The new rules, known as MiFID II, will be introduced in January 2018 with the aim of making EU bond and commodities markets more transparent.

Asked whether these rules could work without Britain - by far the bloc's biggest securities market - having access to the EU market, Verena Ross, head of the European Securities and Markets Authority (ESMA), said adjustments might be needed.

"It can work, yes.
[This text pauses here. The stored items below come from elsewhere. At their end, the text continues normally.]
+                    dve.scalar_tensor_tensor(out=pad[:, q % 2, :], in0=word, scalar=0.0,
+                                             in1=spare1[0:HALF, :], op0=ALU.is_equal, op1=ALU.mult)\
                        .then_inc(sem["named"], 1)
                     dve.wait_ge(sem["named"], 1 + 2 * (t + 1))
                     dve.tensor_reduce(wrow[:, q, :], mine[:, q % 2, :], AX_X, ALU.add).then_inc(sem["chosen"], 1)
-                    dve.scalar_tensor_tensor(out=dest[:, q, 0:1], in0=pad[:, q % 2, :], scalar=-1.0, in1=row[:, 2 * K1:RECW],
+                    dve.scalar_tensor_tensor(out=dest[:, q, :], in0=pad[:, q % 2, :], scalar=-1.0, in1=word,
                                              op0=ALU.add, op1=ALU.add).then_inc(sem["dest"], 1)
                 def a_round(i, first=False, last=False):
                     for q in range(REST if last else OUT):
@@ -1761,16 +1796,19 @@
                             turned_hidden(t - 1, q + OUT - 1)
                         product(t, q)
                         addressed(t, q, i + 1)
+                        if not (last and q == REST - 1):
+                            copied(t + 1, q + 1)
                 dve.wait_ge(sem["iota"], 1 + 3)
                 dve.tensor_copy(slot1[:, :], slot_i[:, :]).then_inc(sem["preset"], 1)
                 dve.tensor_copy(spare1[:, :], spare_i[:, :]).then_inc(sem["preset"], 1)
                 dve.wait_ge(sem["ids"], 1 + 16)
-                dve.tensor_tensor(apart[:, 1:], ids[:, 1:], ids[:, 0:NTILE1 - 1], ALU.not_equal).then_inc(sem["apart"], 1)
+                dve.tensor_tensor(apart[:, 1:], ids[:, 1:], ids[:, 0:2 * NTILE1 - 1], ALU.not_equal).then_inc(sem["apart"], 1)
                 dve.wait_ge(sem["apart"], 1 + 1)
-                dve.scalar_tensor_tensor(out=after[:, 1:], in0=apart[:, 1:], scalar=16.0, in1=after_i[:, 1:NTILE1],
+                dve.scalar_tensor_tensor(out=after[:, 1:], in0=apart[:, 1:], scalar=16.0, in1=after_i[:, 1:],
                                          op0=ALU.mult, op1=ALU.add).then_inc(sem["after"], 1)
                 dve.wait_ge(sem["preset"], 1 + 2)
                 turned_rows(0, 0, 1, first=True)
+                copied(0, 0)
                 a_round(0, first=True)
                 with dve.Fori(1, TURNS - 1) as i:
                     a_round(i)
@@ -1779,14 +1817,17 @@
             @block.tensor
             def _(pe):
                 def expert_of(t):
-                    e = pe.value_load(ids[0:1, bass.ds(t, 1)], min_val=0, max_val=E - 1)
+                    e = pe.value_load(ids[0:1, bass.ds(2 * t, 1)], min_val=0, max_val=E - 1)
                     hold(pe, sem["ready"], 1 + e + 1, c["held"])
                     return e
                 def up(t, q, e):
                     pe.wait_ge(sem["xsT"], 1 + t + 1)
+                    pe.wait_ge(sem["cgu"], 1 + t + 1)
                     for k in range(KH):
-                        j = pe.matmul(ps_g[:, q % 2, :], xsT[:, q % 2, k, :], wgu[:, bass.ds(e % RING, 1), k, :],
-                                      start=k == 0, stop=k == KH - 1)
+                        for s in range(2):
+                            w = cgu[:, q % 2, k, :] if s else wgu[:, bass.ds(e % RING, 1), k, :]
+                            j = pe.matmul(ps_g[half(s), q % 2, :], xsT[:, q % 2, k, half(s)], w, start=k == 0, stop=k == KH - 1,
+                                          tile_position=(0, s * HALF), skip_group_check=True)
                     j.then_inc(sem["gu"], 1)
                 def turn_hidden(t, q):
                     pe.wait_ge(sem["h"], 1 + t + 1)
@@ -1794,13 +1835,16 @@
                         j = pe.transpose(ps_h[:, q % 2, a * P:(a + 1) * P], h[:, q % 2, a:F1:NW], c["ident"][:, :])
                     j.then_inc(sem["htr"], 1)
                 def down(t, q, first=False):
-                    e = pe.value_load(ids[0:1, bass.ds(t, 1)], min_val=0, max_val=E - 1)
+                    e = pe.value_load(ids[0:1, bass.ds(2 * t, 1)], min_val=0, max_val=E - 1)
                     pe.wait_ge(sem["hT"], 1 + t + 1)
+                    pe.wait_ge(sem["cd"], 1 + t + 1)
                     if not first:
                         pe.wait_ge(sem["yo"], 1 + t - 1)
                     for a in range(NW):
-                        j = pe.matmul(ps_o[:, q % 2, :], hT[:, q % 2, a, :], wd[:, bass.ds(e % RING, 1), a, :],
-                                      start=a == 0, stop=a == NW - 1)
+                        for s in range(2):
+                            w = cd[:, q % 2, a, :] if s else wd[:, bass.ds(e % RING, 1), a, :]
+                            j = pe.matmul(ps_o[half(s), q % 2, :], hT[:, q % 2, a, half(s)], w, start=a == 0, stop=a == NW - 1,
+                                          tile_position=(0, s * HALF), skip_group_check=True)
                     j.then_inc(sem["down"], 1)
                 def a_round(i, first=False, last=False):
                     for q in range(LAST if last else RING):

We might need to review the specifics if the UK is not in the European Union by that stage," she told Reuters on the sidelines of a financial stability conference in Oslo.

"But at the moment, the clear position from the UK FCA (Financial Conduct Authority)... is that they are preparing for MiFID II implementation and that it will continue for the time being."

Financial industry officials have said that if banks, trading venues and clearing houses based in Britain failed to have adequate access to the EU's single market after Brexit, the volume of data needed to make MiFID rules work in practice would be lacking.

For example, the new rules impose transparency requirements on bonds if they are frequently traded, but this could be hard for ESMA to define if a major source of liquidity was taken away.

London is a major trading venue for commodities and will provide much of the data needed for ESMA to impose limits on how large a position any individual trader can have in a commodity. Ross said this set of regulations covered many aspects that were "at least as important for the EU 27 as ...for the UK".

"Of course the UK plays a big part in these markets. But the rules that are there for MiFID II make sense for any national market." Ross said it was too early to say what other aspects of ESMA's work could be affected by Brexit."We are looking at the different scenarios to find out what the potential implications could be."